Выбрать главу

– Но, Джереми Прайор, какое отношение эта история имеет к вашей статье о наемниках-эмигрантах в Дублине?

– Какое? Какое отношение? Да как Вы не понимаете?! Никакого! Ничего ни к чему не имеет никакого отношения.

***От себя добавлю: ОНИ БИЛИ ЕГО НОГАМИ, но правду им скрыть не удалось. Алилуйя.***

Глава 6. Потерянный бегемотик

Вступление

Я видел сон. И такое бывало.

Чего только не увидишь во сне!

Мне снилось белое покрывало,

Оно пригибало меня к земле.

Под ним копошились белые черви

И ухмылялись во весь рот, до ушей.

***Быть может, даже это объясняется по Фрейду. То есть, сексуальные фантазии (белые черви – ярко выраженный фаллический символ); потом – покрывало (ассоциация: кровать, подушка, простыня; ряд можно продолжить: пятна на простыня, грязная простыня, грязь… значит… прачечная, женщина-приемщица, грустная приемщица, муж ушел? Или умер? Умер, смерть, катастрофа, Титаник, Леонардо ди Каприо).

Вывод: трахать Леонардо ди Каприо на белом покрывале. В рот и в уши. С помощью белого червяка. Фрейд отдыхает.***

Потерянный бегемотик, часть 1

Мы пойдем другим путем. Более оригинальным, но вовсе не проторенным, а, значит, ошибки на этом пути будут сплошь и рядом. Но такова уж литература – никогда не знаешь, что получится в конце. Именно этим литературный процесс сближается с процессом приготовления пищи из не внушающих доверия ингредиентов. Но, как я уже сказал, мы пойдем иным путем.

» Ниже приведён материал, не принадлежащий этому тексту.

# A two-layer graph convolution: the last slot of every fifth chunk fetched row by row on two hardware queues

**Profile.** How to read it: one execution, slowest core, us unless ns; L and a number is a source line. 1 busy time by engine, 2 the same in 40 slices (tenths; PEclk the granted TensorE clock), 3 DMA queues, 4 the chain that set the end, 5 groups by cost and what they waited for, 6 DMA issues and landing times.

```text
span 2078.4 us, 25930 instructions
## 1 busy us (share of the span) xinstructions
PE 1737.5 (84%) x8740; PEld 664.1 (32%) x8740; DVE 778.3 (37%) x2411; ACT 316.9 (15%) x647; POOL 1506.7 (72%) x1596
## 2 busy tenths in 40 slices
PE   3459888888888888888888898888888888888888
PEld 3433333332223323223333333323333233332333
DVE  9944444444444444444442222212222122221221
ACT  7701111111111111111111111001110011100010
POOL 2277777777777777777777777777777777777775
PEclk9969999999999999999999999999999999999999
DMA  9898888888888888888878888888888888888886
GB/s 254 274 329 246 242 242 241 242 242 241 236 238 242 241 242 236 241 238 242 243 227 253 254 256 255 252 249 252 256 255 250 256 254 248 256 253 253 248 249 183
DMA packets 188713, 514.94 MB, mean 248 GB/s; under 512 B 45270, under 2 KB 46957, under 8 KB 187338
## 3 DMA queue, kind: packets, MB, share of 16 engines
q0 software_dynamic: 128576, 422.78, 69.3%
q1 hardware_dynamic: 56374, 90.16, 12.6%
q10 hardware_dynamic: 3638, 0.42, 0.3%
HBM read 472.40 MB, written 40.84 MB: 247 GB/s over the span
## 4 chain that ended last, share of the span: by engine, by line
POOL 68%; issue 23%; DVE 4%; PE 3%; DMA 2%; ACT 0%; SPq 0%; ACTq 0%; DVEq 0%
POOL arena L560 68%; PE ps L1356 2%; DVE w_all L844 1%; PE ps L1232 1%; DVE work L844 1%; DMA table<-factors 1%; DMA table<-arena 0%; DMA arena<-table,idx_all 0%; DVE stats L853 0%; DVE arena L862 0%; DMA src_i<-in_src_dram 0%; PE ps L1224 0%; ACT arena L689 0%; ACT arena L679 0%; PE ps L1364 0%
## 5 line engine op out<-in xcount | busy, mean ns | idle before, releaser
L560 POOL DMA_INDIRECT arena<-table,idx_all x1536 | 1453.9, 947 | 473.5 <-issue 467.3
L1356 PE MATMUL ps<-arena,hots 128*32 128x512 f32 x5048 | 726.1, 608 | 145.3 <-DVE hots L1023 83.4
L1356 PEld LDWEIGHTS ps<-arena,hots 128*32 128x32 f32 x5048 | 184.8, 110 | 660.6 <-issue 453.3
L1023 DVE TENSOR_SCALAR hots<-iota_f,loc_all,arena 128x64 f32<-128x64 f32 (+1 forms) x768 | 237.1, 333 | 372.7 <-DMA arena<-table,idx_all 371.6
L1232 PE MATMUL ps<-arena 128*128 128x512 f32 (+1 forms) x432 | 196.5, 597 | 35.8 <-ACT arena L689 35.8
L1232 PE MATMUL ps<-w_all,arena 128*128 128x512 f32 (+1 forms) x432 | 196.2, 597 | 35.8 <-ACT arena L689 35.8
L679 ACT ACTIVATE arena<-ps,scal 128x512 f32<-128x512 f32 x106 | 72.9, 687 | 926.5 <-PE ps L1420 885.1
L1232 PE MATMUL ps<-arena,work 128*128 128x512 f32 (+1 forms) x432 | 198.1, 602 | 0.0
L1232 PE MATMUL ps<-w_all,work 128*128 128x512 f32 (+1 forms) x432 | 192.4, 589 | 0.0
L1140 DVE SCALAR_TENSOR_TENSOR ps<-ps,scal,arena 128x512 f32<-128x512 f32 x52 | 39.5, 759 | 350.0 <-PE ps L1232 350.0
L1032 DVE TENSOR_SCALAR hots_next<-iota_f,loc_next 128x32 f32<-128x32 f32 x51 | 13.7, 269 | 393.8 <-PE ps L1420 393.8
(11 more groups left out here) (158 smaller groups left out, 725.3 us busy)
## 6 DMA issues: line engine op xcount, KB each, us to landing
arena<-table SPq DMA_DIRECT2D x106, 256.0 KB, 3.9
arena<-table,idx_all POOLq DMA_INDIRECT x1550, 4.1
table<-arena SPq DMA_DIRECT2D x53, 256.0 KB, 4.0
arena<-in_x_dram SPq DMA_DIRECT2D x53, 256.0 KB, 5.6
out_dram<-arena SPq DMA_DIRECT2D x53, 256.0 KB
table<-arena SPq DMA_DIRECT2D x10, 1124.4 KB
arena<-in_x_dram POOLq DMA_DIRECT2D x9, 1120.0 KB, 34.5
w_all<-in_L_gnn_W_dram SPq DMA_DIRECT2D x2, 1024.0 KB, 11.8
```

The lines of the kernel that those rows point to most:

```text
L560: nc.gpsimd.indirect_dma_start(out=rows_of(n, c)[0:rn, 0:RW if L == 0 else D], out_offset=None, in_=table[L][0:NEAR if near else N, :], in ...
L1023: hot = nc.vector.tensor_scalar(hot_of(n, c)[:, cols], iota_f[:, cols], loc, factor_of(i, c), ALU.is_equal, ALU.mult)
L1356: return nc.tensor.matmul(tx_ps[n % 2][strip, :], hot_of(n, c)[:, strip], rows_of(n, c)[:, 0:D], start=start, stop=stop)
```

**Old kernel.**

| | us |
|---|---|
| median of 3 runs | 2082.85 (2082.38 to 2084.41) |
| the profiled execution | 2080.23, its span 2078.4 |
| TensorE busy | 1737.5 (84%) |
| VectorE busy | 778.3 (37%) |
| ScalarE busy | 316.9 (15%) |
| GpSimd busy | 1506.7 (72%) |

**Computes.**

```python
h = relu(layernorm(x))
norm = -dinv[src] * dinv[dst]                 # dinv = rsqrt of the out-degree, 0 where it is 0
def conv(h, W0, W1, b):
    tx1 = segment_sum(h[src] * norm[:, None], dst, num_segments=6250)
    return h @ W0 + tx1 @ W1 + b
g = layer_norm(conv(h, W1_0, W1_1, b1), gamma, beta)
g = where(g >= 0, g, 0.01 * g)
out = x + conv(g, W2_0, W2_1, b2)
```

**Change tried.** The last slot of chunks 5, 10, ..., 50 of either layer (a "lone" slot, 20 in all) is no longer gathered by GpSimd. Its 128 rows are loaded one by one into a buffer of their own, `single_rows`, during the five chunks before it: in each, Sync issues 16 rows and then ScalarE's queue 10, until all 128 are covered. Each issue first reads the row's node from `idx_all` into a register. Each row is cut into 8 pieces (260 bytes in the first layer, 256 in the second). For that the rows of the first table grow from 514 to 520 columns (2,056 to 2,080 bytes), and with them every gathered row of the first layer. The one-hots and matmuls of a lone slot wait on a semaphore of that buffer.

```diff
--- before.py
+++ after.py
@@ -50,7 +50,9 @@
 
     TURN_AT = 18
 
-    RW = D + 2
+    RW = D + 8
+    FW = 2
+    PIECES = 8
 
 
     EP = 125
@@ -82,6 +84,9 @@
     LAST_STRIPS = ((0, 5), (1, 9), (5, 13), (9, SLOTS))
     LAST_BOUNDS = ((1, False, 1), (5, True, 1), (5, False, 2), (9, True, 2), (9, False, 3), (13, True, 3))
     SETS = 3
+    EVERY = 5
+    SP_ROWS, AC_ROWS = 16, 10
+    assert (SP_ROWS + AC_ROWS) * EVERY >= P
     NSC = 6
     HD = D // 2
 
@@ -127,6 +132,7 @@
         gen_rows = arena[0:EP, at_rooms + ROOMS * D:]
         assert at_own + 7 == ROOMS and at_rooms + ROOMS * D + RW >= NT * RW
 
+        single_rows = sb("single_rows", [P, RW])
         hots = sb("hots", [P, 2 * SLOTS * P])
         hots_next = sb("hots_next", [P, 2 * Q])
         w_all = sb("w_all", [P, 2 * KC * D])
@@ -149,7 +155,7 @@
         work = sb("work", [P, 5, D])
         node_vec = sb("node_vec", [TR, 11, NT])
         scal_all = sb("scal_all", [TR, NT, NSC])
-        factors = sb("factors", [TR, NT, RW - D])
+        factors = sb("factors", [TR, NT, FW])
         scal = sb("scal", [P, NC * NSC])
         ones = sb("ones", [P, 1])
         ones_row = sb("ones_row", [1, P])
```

Если в классической литературе можно выявить приблизительно три фактора, влияющих на создание произведения, то в нашем случае факторов будет, ну, сколько? Ну, например, восемь. Или семь. Ну, семь-восемь, не больше.

Во-первых: фактор тетради в клеточку.

Пользуясь мертвым языком латиносов, «tabula rasa». Сразу отметим, что социально-исторические предпосылки для создания какой-либо классики яйца выеденного не стоят, если нет тетрадочки в клеточку.

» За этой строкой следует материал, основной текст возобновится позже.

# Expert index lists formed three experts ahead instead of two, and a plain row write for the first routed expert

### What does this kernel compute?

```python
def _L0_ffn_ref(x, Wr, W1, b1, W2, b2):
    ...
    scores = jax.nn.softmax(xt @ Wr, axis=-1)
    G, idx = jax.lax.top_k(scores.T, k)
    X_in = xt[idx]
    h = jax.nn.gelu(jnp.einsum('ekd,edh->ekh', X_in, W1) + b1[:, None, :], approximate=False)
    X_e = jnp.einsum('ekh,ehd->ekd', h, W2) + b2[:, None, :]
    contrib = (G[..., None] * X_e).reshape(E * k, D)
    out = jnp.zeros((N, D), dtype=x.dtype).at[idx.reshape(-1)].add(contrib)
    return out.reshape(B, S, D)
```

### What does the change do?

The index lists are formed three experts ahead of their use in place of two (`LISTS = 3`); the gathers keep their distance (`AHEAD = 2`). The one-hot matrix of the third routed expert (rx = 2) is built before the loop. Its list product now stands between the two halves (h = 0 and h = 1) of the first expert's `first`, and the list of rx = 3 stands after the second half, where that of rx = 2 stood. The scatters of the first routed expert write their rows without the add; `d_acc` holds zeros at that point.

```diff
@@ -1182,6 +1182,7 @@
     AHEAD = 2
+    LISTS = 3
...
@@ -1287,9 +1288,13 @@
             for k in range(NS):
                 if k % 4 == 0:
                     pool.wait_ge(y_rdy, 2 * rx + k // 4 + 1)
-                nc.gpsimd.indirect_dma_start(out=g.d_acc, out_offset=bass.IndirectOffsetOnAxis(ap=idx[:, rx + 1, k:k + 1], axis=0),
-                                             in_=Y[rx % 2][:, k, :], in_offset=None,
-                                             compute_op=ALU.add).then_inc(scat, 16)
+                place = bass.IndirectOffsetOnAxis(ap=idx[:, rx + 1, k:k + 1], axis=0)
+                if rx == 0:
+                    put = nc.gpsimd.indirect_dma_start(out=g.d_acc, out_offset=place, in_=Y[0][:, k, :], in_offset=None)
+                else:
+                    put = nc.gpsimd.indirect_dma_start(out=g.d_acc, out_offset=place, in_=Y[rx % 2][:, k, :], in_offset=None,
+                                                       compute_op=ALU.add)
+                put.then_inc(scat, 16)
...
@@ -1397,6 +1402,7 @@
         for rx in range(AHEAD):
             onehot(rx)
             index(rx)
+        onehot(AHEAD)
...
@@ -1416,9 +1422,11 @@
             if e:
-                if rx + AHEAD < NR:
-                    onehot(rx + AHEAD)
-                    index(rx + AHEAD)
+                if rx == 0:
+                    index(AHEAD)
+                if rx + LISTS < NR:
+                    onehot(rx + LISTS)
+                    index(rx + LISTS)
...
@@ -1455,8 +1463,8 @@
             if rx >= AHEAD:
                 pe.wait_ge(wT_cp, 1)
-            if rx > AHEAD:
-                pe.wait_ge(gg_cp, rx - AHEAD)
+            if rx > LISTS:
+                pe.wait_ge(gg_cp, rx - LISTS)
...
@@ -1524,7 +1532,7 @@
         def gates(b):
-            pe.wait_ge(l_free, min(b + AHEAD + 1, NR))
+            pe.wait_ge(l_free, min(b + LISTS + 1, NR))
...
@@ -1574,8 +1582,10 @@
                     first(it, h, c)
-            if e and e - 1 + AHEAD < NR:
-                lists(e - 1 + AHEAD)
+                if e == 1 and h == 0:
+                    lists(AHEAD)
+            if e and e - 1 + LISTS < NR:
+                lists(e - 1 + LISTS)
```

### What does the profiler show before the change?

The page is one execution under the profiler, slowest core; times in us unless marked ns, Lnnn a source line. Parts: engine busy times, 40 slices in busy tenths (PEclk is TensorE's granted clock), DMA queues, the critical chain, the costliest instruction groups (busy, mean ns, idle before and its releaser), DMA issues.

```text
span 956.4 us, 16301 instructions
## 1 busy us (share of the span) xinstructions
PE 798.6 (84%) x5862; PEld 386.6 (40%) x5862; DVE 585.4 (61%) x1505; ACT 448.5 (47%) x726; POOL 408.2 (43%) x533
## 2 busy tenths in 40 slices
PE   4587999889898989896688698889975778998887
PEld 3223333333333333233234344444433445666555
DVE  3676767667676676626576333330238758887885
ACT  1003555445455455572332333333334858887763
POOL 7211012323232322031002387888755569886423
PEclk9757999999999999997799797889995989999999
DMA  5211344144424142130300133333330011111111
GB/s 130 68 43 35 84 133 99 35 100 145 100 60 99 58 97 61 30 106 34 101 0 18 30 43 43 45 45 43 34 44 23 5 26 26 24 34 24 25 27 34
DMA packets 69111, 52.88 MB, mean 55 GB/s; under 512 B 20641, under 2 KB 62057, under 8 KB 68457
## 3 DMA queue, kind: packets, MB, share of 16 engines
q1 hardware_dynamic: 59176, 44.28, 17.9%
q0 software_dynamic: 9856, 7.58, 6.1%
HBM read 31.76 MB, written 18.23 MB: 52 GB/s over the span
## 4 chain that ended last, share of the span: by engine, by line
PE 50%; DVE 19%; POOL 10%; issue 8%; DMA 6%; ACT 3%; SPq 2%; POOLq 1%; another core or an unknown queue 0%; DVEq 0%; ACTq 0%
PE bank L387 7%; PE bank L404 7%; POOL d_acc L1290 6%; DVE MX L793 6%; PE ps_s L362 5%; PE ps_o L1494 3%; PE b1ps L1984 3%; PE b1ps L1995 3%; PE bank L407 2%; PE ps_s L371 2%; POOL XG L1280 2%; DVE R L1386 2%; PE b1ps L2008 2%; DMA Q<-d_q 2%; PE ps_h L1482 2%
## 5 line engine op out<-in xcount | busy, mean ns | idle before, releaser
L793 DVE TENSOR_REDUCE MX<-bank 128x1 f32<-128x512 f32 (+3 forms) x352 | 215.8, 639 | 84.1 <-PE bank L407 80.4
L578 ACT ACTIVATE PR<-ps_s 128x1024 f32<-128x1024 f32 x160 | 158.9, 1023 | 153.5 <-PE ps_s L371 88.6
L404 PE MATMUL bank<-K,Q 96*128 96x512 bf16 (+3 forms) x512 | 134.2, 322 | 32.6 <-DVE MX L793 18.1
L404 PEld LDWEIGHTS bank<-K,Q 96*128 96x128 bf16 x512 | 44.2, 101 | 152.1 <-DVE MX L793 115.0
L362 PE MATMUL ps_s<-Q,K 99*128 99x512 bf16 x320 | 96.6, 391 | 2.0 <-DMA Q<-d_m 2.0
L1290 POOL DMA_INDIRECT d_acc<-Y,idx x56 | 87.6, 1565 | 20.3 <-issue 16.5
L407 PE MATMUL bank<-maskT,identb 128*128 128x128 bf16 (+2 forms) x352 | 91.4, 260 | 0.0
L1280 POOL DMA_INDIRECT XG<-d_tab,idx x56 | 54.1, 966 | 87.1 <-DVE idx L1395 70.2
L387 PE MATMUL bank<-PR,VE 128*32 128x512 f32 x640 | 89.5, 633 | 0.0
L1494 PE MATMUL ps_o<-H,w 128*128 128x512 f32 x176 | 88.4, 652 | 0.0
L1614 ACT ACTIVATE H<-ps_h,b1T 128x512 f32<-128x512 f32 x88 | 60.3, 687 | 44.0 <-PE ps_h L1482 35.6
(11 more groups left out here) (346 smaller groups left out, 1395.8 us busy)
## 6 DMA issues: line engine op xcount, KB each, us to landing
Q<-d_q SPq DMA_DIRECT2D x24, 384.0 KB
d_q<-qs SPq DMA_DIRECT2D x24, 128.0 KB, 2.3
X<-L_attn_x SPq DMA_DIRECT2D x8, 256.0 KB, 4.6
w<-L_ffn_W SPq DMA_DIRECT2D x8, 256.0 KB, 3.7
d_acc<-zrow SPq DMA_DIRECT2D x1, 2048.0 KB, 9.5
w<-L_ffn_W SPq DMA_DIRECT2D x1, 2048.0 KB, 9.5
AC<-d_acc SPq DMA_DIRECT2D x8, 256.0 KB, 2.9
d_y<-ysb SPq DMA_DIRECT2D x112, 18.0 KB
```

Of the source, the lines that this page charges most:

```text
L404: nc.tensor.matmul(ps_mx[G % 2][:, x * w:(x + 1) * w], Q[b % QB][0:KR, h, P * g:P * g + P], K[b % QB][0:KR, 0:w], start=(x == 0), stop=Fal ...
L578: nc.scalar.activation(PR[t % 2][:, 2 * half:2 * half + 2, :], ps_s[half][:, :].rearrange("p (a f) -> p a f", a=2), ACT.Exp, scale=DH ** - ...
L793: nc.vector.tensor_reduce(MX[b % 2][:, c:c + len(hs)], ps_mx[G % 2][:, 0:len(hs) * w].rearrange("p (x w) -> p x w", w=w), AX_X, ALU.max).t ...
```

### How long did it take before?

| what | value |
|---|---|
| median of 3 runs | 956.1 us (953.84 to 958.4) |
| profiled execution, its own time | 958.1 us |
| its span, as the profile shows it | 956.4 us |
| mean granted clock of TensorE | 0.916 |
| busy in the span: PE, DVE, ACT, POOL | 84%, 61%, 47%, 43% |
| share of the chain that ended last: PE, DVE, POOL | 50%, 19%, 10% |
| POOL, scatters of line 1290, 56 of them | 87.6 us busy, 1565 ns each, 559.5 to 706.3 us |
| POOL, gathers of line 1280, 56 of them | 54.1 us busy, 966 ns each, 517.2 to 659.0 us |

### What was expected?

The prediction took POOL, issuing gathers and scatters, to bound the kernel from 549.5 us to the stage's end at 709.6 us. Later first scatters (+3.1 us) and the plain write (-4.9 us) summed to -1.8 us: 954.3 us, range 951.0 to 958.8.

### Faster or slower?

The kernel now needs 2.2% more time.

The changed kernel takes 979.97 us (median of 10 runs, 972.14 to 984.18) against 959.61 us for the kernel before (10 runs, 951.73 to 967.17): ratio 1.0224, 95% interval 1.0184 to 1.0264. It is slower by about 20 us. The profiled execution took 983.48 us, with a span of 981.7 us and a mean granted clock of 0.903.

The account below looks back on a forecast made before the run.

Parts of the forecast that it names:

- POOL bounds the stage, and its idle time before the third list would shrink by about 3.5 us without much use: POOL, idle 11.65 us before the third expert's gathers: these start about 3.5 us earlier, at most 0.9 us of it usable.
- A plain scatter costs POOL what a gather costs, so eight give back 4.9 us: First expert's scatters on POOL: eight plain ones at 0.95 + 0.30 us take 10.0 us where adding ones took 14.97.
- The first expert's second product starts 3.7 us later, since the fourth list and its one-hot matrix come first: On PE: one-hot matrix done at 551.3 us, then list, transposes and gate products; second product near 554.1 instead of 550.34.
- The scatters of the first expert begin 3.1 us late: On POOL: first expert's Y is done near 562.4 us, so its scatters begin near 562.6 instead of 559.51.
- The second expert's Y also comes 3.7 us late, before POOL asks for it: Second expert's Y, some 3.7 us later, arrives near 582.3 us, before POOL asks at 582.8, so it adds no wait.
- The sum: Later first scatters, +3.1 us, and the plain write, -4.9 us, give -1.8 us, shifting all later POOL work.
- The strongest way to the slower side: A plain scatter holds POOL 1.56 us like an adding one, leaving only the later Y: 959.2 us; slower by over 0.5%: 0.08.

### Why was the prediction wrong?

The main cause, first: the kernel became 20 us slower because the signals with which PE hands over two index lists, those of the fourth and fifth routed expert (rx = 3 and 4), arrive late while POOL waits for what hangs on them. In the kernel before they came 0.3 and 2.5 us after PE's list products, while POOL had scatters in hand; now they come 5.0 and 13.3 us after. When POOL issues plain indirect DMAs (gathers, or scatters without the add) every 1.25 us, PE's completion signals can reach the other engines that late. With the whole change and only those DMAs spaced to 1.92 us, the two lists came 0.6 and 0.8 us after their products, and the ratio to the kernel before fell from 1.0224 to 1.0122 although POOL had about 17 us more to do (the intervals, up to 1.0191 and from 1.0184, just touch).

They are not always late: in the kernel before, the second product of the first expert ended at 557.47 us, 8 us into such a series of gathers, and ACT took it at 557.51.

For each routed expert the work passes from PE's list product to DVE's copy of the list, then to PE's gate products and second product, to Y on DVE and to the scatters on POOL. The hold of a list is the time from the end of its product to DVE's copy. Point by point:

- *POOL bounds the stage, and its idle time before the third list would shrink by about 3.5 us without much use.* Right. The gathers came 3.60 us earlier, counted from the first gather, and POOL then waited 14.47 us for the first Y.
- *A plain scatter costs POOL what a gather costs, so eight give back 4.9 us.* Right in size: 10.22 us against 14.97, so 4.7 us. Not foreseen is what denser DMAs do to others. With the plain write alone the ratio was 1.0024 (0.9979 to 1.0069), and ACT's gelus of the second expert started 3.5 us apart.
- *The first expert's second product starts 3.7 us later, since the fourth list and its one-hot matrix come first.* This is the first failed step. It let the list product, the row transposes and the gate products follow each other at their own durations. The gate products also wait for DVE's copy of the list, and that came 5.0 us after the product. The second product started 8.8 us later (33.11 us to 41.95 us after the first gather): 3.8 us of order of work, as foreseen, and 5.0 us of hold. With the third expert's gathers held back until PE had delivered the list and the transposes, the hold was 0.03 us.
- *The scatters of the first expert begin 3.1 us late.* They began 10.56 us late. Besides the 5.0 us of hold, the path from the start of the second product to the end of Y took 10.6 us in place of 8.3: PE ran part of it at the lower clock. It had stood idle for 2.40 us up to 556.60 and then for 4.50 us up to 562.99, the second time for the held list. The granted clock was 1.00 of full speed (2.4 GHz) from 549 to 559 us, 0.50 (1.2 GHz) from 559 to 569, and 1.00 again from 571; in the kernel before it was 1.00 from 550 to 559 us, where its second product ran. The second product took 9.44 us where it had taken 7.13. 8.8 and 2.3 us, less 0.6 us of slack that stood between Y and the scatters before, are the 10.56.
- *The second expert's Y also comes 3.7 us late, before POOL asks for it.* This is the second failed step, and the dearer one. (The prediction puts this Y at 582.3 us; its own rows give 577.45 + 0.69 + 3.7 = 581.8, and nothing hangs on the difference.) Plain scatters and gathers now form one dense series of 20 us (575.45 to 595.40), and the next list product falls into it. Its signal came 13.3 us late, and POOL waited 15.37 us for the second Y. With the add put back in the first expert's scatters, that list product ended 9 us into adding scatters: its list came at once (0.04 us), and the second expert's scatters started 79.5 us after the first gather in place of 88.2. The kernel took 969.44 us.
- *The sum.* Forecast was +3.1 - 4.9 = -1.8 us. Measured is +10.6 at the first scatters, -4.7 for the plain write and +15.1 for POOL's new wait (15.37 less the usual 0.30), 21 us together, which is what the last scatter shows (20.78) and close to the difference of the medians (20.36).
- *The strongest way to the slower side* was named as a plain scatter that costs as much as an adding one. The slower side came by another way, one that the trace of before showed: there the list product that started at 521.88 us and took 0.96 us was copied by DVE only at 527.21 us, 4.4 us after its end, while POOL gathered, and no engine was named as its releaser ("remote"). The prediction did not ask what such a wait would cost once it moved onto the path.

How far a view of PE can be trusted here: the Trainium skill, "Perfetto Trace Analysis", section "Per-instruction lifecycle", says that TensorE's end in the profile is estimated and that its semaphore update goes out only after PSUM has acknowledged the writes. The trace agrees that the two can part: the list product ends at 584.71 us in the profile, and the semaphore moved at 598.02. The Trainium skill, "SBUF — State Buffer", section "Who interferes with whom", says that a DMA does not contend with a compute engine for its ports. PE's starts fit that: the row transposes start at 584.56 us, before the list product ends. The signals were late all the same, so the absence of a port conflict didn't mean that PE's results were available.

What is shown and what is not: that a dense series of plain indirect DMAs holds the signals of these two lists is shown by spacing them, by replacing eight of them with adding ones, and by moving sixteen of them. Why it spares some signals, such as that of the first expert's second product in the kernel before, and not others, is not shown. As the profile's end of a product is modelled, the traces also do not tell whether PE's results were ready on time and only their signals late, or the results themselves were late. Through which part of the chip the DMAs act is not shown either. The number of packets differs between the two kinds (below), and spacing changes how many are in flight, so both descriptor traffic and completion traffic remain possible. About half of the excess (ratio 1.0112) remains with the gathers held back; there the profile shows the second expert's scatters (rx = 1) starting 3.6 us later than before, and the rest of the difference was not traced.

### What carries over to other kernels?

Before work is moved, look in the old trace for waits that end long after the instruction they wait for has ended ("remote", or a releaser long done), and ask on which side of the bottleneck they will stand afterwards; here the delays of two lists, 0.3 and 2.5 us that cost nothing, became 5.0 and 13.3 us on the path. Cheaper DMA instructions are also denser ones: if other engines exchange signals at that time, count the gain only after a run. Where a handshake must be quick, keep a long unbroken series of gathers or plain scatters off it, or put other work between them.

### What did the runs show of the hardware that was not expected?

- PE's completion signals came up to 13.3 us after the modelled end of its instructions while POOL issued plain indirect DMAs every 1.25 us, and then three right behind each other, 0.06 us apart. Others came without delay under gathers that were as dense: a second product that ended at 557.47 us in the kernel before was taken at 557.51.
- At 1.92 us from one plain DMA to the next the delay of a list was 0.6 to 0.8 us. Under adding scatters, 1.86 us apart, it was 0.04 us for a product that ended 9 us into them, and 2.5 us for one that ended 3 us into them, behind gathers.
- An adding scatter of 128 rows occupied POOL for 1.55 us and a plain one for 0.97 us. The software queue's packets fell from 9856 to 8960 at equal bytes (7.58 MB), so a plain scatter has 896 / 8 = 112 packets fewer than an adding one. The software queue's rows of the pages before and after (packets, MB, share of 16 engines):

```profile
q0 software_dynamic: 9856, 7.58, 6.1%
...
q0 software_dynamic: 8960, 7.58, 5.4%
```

Во-вторых: фактор шариковой ручки.

Тут возможно два варианта: с пастой и без пасты. Но фактор шариковой ручки без пасты мы даже рассматривать не будем ввиду его полного идиотизма.

***Небольшое замечание ко второму пункту. Автор «Разоблачения» при написании романа пользовался шариковой ручкой с надписью «Marlboro». Отсюда тема дублинских складов фирмы «Marlboro», пунктиром проходящая через весь текст. И, хотя каждый здравомыслящий человек знает, что фирмы «Marlboro» не существует (есть сигареты «Marlboro», выпускаемые компанией «Philip Morris»), тем не менее – тема-то прошла! Вот, что значит – фактор шариковой ручки. Это будет посильнее декабристов в спальне Герцена и «Фауста» Гете вместе взятых…***

Сзади, а также, с боков ко второму фактору примыкают факторы третий, четвертый и пятый. Соответственно: освещения, рабочего места и внешних раздражителей. Тут все понятно, без света писать очень сложно; сочинять роман, вися вниз головой, очень проблематично; творить, когда тебе в одно ухо поет Мадонна, а в другое передают прогноз погоды – почти невозможно.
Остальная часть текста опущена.